##### DATASET EXTRACT
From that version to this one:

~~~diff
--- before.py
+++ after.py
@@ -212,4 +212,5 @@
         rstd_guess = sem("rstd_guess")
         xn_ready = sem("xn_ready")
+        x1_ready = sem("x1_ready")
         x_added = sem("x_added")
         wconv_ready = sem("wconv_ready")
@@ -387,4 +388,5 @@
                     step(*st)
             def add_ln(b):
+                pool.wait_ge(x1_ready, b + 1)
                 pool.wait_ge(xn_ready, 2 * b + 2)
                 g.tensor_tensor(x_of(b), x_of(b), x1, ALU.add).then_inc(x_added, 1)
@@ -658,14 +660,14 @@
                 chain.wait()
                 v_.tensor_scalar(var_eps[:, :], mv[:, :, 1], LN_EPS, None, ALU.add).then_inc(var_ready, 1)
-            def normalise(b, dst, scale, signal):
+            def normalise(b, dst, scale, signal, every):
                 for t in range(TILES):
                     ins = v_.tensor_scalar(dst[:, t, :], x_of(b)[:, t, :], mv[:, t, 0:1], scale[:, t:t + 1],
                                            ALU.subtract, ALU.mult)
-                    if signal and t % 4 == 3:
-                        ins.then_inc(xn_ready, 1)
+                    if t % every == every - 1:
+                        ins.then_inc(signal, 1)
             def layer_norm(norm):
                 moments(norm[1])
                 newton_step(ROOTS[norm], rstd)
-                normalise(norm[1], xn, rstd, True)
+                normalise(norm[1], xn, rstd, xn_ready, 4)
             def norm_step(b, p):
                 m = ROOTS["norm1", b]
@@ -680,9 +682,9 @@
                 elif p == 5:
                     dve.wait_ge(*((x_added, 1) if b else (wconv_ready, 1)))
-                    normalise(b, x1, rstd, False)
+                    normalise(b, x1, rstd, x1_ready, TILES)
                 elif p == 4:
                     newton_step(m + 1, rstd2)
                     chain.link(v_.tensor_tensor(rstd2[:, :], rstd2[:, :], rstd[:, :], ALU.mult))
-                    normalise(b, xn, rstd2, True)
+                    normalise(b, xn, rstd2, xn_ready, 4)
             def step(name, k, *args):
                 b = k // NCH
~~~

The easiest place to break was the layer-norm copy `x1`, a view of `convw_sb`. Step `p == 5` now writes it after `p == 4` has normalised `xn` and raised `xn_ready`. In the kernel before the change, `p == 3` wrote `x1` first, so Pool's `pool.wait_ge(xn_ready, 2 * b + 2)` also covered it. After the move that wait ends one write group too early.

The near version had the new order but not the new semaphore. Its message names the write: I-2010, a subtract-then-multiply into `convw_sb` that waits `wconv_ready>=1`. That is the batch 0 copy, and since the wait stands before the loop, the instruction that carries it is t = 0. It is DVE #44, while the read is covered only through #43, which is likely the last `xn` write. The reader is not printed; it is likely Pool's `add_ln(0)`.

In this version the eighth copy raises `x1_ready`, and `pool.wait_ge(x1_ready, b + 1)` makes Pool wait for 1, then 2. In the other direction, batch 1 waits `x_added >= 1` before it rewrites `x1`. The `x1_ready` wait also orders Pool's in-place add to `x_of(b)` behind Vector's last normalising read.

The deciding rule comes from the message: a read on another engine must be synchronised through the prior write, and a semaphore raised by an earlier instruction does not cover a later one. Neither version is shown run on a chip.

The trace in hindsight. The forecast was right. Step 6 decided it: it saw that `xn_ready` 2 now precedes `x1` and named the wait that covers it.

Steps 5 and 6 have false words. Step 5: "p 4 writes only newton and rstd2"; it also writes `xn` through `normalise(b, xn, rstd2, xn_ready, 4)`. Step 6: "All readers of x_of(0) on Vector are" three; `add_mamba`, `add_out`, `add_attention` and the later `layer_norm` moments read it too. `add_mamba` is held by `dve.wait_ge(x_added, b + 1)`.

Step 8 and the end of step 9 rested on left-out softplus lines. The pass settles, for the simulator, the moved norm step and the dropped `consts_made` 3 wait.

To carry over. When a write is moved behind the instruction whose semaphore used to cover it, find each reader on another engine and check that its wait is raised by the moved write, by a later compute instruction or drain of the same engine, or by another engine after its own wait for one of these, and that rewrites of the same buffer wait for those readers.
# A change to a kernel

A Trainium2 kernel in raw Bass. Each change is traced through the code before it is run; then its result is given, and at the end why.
##########
> PROBLEM DETAILS: If the string "True" is in a line of the entries, pick that line out.

> OUTPUT OF THE TASK:
-                normalise(norm[1], xn, rstd, True)
-                    normalise(b, xn, rstd2, True)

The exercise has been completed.